I have heard of the “hey, you hit my 18–wheeler” defense. But most lawyers view it as a weak defense asserted when there is nothing else to argue. Few people actually believe that they will win the case with the defense.
This case could have been a situation where the defendant fell in love with their defense and loss objectivity. You see this happen to lawyers on both sides, who have to buy into their cases in order to do a good job. Published studies show that on average, lawyers do a poor job of predicting the results of their cases. Sometimes lawyers lose all objectivity, which can lead to a really bad—but unexpected—result.
In my opinion, this phenomenon is usually more dangerous for defendants and defense lawyers than plaintiffs and plaintiff lawyers. On the plaintiff side, if you poorly evaluate your case, then there is not a lot that you can do after the case is filed. Defendants will not offer more than nuisance value to settle, which the client will not accept. So you have to try the case and work on doing a better job of evaluating the merits of a case before it is filed. A wise plaintiff lawyer will spend many hours analyzing a case that he ultimately rejects, knowing that the decision can save him countless hours and dollars down the road.
On the defense side, however, the phenomenon can lead to avoidable huge verdicts that take the defendant (often an insurance company) and defense counsel by surprise. This hasn't always happened when you see a large verdict in a case, but it has a lot of the times. Many times, neutral trial observers were not surprised by the verdict, which often means that the defense fell in love with their case and lost objectivity.
Lawyers have to be careful not to fall into this trap—myself included. Using expected value calculations can help, as discussed in this post. But there is no substitute for experience and having the ability to stay objective in evaluating the range of possible outcomes.

Who was the arbitrator?
"defense counsel is outraged by the result and that Butler Snow has canceled all future mediations with the arbitrator"
My god, is there any law firm in this state that makes ya wanna puke like BS does?
A case like that, with your own expert flipping on you, $2.35M is pretty damn good. Good thing they didn't go to a jury.
The problem with these types of cases is that "cancelling all future mediations" does nothing to aid the mediation/arbitration process. Big defendants and firms like Butler Snow need to wake up and realize that what happened with the NAF is just the beginning. Defendants (and defense lawyers) have become so accustomed to abnormally low arbitration awards (from AAA and NAF)that when they actually get an award that seems fair (like this one) they are "outraged" - give me a break!
If the facts reported above are correct, a jury would have likely hung them out to dry. Instead of complaining about the arbiter, they should be thankful that he provided a FAIR AWARD and they did not get stuck with a jury verdict which would have been much higher.
Idiots......
I wasn't authorized to release the name of the arbitrator.
Suggestion: tag posts by the law firms involved, so that one could search "Butler Snow" for instance.
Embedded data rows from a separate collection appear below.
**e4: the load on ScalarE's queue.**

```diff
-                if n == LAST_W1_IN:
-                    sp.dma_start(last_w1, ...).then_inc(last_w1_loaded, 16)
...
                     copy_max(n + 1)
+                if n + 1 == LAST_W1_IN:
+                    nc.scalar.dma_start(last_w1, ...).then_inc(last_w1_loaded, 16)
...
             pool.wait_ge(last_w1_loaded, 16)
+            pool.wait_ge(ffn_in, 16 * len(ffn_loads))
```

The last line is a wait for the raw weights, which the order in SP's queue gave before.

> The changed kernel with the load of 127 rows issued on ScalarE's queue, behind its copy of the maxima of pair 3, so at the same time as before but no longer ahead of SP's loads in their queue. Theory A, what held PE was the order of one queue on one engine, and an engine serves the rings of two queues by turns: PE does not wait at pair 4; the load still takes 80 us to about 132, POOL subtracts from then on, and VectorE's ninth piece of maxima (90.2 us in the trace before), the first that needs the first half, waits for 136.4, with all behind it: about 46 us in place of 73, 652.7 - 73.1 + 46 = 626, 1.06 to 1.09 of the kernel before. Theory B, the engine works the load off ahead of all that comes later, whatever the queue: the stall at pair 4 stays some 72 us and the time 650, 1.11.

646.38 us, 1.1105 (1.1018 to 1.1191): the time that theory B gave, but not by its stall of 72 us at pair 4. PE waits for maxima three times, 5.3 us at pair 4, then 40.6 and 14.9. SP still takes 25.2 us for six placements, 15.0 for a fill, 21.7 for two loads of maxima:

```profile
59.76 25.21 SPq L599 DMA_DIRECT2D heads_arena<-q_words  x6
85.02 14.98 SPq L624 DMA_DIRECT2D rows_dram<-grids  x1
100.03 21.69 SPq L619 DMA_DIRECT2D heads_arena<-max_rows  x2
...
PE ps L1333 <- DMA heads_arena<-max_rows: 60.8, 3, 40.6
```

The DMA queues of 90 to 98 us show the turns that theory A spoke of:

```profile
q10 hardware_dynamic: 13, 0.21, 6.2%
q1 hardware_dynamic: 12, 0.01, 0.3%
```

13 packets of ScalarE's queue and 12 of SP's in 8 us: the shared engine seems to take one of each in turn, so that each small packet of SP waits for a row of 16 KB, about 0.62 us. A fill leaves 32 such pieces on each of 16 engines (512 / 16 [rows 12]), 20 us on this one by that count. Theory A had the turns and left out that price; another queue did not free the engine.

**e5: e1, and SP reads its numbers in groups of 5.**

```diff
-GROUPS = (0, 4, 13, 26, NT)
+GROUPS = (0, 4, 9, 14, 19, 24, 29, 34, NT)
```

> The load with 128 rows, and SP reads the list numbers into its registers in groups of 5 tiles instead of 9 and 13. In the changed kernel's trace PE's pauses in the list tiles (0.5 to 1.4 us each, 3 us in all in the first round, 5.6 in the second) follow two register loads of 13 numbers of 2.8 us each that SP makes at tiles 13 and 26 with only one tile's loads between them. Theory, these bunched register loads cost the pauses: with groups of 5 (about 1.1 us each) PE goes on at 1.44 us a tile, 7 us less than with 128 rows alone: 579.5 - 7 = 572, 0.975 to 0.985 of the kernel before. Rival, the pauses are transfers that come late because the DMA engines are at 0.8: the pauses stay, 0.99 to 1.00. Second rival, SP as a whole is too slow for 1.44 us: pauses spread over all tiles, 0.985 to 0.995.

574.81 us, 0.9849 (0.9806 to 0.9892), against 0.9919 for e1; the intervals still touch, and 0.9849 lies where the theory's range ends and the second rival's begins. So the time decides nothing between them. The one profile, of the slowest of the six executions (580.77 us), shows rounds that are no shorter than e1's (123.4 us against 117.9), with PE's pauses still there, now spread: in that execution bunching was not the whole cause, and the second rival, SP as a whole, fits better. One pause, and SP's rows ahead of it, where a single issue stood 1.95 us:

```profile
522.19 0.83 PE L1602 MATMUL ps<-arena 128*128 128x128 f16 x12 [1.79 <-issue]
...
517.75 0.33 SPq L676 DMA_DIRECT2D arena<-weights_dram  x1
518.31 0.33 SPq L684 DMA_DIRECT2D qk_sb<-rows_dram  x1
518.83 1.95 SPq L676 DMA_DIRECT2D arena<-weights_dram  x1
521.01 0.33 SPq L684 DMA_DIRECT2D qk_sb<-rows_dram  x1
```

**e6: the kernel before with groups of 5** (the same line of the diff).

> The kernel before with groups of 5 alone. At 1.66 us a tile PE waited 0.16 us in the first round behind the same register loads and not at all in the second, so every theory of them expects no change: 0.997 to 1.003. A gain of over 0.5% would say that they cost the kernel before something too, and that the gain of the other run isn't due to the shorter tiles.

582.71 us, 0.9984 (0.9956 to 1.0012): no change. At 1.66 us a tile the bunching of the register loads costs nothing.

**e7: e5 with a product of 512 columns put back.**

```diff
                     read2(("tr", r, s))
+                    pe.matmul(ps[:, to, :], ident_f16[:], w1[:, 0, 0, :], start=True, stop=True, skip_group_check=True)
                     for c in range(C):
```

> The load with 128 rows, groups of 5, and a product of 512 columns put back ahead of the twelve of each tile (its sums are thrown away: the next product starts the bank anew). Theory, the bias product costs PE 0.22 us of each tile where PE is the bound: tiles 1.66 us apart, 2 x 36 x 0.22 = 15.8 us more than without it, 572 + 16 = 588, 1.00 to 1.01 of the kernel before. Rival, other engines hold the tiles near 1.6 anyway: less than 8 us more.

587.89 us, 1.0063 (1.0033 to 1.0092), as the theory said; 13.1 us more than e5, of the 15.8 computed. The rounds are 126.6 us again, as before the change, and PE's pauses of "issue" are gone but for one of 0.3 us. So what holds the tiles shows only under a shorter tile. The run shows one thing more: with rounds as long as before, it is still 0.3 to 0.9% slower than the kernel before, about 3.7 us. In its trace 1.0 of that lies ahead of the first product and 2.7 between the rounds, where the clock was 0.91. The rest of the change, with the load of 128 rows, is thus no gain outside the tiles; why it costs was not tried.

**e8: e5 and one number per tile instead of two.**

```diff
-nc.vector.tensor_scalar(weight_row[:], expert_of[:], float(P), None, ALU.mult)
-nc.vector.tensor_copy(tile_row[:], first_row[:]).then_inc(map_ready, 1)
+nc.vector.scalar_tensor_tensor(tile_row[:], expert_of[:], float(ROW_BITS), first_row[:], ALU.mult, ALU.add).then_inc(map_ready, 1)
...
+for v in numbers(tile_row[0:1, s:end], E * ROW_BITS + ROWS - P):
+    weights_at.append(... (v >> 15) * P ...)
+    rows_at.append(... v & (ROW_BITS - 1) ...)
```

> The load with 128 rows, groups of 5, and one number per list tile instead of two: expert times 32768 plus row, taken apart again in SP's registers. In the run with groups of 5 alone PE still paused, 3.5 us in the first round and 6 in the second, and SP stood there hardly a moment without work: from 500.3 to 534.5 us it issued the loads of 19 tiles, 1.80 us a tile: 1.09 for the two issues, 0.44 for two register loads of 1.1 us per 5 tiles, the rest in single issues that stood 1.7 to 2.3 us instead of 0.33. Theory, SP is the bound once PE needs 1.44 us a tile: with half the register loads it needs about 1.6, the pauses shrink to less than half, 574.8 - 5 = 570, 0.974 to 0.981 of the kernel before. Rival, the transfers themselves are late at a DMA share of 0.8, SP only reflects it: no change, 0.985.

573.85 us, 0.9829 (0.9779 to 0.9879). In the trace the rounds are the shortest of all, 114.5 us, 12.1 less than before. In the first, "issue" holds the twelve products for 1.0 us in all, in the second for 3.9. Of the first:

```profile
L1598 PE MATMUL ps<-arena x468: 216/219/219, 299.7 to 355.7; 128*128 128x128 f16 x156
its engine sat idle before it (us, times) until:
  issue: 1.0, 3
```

Just a thought, and thanks for the blog!
Raymond Hunter was the arbitrator.
I know this arbitrator and he is well respected by the plaintiff and defense bar. I am deeply troubled by the cancelled future arbitrations and mediations, as it appears to threaten the process. I tend to doubt that the BS offer was as low as reported. That would be low even if liability was questionable.
The lesson here may be to use a panel of arbitrators in larger cases, which would shield arbitrators from this kind of retribution to an extent.